GOAL OF THE EXERCISE:
Only the lines of the data below from the one with "## Afterwards" through the one with "The forecast was" are wanted. Repeat them exactly.
#### INPUT DATA
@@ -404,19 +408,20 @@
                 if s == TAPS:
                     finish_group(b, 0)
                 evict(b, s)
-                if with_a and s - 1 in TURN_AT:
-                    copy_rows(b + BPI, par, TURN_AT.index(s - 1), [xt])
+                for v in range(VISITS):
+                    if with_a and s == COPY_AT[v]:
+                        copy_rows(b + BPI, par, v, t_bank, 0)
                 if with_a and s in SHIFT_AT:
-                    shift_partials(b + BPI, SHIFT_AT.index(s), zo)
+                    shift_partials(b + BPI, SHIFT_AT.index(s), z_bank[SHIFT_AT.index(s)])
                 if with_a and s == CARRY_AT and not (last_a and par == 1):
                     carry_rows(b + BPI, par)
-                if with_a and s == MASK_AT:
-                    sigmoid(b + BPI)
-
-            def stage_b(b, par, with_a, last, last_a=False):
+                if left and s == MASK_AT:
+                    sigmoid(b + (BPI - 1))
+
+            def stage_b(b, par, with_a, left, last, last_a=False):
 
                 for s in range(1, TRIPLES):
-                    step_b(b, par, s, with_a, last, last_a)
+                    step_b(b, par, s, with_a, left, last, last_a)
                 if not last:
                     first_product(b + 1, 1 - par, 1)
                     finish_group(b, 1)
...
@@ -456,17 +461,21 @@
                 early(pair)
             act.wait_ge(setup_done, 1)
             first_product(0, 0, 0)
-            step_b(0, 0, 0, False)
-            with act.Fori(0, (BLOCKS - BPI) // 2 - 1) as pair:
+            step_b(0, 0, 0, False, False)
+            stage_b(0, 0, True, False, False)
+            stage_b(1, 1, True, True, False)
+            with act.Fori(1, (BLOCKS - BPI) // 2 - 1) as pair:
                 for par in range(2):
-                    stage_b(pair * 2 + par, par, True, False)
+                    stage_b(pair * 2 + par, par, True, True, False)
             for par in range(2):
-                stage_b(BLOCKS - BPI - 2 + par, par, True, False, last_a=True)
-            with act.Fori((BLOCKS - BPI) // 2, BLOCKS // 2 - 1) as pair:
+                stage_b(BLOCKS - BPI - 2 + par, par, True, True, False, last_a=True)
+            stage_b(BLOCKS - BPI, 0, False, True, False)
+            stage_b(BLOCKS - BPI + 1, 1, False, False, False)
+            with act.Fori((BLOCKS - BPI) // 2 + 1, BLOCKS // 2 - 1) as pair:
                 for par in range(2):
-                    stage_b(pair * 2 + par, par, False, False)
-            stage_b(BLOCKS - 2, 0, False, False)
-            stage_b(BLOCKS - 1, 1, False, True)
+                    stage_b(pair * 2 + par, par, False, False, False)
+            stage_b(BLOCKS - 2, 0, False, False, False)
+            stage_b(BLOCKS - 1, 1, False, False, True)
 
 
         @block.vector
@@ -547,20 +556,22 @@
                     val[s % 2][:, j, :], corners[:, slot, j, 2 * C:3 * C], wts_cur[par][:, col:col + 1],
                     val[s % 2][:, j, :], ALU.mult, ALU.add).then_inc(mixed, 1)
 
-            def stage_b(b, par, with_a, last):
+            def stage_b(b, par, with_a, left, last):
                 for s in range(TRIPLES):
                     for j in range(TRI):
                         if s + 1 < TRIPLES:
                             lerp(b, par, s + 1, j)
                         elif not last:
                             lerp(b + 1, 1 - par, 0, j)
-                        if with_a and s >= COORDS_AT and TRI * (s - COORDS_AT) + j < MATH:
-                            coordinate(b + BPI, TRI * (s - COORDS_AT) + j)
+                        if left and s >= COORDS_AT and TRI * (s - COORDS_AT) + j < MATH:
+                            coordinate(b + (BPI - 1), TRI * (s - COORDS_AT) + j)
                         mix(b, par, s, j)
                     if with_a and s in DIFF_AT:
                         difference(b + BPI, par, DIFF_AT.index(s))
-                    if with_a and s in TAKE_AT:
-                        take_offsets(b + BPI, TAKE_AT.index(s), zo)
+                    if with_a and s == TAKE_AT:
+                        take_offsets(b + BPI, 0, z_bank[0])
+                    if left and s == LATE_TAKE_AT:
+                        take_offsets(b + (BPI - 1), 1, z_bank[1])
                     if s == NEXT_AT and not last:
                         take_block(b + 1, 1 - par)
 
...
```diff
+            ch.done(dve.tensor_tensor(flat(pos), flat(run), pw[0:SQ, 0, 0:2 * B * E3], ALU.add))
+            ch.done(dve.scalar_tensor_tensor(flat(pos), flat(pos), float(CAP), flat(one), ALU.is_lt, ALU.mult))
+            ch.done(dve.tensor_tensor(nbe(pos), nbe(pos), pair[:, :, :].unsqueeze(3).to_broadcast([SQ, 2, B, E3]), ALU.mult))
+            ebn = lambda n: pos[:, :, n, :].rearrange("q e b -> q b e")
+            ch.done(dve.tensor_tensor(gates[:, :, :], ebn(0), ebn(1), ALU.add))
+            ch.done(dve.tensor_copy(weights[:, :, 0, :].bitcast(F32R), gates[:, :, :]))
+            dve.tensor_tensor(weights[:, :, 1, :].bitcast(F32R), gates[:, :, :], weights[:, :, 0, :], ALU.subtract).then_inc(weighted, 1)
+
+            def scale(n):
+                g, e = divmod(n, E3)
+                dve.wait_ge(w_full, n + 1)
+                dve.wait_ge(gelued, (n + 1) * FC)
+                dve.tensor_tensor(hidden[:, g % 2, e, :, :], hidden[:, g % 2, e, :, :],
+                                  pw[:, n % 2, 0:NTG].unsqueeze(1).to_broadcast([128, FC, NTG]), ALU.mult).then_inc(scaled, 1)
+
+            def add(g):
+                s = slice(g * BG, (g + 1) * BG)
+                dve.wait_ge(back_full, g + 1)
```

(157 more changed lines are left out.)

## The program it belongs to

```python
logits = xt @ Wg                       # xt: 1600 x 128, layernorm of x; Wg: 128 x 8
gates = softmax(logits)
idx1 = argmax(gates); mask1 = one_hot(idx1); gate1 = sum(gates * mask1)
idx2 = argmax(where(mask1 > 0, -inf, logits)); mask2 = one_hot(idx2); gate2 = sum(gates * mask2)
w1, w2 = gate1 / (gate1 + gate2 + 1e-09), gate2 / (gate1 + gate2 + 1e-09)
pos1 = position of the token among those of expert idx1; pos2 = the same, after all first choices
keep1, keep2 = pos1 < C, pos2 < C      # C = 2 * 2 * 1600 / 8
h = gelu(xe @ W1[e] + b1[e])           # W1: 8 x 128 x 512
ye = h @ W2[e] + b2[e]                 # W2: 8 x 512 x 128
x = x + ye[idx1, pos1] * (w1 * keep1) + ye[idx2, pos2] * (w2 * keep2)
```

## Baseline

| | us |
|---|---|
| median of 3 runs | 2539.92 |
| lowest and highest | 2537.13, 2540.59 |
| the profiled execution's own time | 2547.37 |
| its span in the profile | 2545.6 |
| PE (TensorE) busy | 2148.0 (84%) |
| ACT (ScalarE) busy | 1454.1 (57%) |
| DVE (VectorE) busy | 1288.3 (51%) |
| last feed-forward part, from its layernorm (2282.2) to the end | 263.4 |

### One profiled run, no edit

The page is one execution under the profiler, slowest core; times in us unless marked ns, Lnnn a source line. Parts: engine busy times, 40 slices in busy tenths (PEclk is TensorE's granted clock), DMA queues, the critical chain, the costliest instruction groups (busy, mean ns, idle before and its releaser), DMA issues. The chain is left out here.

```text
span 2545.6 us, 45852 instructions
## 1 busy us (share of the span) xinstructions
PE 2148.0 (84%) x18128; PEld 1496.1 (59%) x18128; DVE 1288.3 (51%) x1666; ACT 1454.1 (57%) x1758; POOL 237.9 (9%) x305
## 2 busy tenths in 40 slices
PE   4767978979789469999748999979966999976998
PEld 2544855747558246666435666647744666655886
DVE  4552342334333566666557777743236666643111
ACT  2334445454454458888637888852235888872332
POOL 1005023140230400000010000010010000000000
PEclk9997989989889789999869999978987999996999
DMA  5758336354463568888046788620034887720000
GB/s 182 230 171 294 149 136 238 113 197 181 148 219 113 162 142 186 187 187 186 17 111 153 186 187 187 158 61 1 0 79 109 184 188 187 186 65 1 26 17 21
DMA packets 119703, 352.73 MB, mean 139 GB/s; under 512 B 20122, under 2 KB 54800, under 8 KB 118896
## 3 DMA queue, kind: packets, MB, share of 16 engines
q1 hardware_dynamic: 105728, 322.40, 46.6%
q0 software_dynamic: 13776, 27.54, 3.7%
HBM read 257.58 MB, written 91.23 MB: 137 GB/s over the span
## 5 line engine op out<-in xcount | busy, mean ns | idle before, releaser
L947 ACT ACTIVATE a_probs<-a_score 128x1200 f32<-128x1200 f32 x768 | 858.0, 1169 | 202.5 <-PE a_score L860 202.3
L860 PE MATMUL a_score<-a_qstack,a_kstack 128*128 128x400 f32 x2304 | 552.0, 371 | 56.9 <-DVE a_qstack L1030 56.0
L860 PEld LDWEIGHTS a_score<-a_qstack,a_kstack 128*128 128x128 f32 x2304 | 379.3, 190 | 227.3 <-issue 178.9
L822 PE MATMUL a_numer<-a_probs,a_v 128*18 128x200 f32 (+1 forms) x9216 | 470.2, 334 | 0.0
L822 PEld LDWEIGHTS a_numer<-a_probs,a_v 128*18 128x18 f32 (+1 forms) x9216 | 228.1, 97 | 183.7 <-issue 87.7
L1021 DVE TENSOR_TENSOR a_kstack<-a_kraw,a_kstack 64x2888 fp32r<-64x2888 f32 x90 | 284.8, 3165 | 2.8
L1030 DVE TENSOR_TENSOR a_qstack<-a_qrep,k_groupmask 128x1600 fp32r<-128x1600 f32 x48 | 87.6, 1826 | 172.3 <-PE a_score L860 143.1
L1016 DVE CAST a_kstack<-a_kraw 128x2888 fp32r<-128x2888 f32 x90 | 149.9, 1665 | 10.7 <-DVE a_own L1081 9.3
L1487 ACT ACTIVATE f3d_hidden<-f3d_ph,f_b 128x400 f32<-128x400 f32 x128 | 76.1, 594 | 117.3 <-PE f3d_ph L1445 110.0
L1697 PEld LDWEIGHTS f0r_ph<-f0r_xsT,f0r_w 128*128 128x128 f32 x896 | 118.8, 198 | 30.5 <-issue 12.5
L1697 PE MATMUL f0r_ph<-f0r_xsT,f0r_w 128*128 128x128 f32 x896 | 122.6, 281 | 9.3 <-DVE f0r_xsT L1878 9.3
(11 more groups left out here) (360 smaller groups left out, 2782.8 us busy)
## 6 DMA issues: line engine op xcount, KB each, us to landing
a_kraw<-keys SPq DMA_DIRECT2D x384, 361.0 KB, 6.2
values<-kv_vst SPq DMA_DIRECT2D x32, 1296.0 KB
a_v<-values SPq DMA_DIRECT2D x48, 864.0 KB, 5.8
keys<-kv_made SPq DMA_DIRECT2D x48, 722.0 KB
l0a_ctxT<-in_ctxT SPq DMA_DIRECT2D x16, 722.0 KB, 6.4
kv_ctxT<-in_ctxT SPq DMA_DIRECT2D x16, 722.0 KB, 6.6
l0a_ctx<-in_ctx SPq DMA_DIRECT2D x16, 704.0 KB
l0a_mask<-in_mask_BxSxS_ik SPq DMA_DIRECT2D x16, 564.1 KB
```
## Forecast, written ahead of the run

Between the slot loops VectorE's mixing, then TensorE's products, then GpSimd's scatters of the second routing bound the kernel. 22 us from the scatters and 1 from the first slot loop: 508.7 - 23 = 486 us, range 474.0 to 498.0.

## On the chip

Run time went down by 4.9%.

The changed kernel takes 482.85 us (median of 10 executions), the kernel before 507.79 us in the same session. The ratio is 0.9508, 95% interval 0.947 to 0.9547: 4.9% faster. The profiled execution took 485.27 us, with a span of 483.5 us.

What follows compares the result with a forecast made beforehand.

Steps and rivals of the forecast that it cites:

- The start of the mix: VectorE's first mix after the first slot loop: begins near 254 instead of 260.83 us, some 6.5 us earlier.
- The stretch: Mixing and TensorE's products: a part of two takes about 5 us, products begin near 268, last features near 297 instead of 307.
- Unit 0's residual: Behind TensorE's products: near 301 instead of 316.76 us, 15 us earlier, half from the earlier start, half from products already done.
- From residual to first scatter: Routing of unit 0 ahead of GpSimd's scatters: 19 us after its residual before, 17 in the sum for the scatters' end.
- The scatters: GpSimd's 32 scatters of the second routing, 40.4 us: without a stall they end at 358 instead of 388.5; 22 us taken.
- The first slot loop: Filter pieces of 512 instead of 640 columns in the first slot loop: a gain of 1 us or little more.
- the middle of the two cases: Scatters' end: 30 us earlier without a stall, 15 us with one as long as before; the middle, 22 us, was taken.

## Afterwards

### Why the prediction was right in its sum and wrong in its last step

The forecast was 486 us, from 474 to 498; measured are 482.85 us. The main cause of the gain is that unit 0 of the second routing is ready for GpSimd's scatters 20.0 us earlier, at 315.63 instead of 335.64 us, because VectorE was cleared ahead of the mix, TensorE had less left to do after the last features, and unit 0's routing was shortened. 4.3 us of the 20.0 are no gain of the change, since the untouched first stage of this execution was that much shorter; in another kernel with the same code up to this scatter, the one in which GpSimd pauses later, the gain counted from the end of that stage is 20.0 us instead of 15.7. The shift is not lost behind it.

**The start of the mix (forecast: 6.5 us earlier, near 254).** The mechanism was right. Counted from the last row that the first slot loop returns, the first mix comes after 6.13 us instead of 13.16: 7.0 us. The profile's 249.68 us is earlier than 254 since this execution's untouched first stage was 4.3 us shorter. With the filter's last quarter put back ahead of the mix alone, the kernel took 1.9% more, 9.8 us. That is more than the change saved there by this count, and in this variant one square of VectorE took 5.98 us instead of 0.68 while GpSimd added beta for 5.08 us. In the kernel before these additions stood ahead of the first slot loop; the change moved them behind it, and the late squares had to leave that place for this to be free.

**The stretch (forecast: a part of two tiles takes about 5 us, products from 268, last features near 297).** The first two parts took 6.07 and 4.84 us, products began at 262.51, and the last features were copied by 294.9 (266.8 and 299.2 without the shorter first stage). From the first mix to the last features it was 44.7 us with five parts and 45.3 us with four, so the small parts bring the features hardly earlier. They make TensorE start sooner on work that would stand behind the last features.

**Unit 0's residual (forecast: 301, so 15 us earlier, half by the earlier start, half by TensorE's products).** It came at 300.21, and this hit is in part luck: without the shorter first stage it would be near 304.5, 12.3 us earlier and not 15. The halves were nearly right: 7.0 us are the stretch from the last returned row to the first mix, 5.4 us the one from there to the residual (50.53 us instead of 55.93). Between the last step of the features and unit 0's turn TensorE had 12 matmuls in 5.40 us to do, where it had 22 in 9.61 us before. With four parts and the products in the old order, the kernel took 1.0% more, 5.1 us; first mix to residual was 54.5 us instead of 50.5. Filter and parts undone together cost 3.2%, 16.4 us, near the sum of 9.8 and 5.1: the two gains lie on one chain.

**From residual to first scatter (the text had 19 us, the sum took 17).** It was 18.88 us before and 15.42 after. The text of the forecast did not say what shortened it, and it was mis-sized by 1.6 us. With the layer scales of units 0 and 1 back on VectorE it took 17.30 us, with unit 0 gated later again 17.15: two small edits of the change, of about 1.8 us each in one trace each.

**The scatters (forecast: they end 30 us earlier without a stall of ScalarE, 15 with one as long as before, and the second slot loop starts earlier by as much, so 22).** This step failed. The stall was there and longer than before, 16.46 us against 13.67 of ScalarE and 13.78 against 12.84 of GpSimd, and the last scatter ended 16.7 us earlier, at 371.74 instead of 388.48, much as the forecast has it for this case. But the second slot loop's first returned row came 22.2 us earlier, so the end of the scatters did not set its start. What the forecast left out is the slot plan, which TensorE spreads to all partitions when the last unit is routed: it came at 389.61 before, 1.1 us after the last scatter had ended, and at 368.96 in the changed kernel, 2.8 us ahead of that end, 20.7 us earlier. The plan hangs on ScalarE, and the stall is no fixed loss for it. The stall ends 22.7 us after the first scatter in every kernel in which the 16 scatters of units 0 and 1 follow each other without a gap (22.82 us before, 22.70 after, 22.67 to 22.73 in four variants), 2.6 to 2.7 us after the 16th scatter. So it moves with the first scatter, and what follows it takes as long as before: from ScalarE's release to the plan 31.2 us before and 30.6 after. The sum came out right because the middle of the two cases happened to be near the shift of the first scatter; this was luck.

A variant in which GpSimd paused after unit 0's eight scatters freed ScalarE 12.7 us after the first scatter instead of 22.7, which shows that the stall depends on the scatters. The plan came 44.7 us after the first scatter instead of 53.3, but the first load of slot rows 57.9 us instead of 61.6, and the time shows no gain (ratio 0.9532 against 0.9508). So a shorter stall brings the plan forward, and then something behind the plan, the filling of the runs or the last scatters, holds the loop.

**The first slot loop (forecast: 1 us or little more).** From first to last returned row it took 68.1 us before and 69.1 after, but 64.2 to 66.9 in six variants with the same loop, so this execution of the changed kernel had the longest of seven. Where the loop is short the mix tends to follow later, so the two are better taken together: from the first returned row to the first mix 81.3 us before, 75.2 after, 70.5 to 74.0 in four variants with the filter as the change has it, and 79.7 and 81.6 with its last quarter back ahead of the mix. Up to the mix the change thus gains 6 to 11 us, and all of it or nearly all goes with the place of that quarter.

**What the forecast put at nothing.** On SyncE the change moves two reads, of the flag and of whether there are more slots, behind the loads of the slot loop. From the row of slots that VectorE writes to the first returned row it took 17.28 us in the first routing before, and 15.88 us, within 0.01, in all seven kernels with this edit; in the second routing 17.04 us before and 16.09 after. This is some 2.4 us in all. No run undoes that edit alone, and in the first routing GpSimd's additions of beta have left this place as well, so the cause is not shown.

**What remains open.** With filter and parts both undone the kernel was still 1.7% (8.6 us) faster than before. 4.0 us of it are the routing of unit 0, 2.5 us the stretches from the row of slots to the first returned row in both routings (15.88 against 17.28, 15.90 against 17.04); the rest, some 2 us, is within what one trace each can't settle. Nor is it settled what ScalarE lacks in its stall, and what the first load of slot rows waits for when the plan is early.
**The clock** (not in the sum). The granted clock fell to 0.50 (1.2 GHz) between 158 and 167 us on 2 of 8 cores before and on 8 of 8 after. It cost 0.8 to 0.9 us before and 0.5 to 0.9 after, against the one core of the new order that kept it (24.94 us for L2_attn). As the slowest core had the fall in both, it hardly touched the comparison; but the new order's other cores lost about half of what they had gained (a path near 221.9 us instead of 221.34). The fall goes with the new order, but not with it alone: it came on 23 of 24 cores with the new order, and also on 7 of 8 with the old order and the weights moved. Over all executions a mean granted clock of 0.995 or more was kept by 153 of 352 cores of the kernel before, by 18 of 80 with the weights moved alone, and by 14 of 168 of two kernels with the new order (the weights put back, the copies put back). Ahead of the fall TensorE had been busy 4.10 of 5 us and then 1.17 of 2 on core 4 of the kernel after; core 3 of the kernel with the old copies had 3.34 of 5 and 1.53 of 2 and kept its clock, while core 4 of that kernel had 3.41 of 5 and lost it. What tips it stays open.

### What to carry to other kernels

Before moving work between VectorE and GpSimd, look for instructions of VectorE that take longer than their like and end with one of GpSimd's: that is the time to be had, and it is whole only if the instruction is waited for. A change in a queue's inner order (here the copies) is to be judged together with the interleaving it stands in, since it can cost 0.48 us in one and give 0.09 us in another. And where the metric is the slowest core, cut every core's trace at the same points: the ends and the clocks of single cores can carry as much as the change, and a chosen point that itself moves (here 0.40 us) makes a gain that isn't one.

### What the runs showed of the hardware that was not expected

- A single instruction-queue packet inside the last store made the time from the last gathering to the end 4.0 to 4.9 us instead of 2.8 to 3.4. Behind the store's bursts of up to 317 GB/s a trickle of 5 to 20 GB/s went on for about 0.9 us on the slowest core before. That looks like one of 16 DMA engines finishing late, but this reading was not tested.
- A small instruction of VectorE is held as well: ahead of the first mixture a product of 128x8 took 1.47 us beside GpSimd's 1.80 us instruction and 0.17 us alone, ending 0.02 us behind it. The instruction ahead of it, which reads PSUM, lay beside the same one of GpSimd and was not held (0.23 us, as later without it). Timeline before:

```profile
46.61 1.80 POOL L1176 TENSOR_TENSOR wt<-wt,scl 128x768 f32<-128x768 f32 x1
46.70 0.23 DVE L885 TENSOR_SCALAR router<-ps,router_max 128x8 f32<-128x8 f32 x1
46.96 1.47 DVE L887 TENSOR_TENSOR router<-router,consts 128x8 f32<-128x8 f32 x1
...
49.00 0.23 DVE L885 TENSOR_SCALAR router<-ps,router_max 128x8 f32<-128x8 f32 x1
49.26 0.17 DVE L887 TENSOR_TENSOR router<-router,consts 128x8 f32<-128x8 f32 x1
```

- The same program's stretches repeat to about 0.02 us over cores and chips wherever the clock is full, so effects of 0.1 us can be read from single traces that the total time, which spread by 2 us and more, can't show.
########
TASK RESPONSE:
## Afterwards

### Why the prediction was right in its sum and wrong in its last step

The forecast was 486 us, from 474 to 498; measured are 482.85 us. The main cause of the gain is that unit 0 of the second routing is ready for GpSimd's scatters 20.0 us earlier, at 315.63 instead of 335.64 us, because VectorE was cleared ahead of the mix, TensorE had less left to do after the last features, and unit 0's routing was shortened. 4.3 us of the 20.0 are no gain of the change, since the untouched first stage of this execution was that much shorter; in another kernel with the same code up to this scatter, the one in which GpSimd pauses later, the gain counted from the end of that stage is 20.0 us instead of 15.7. The shift is not lost behind it.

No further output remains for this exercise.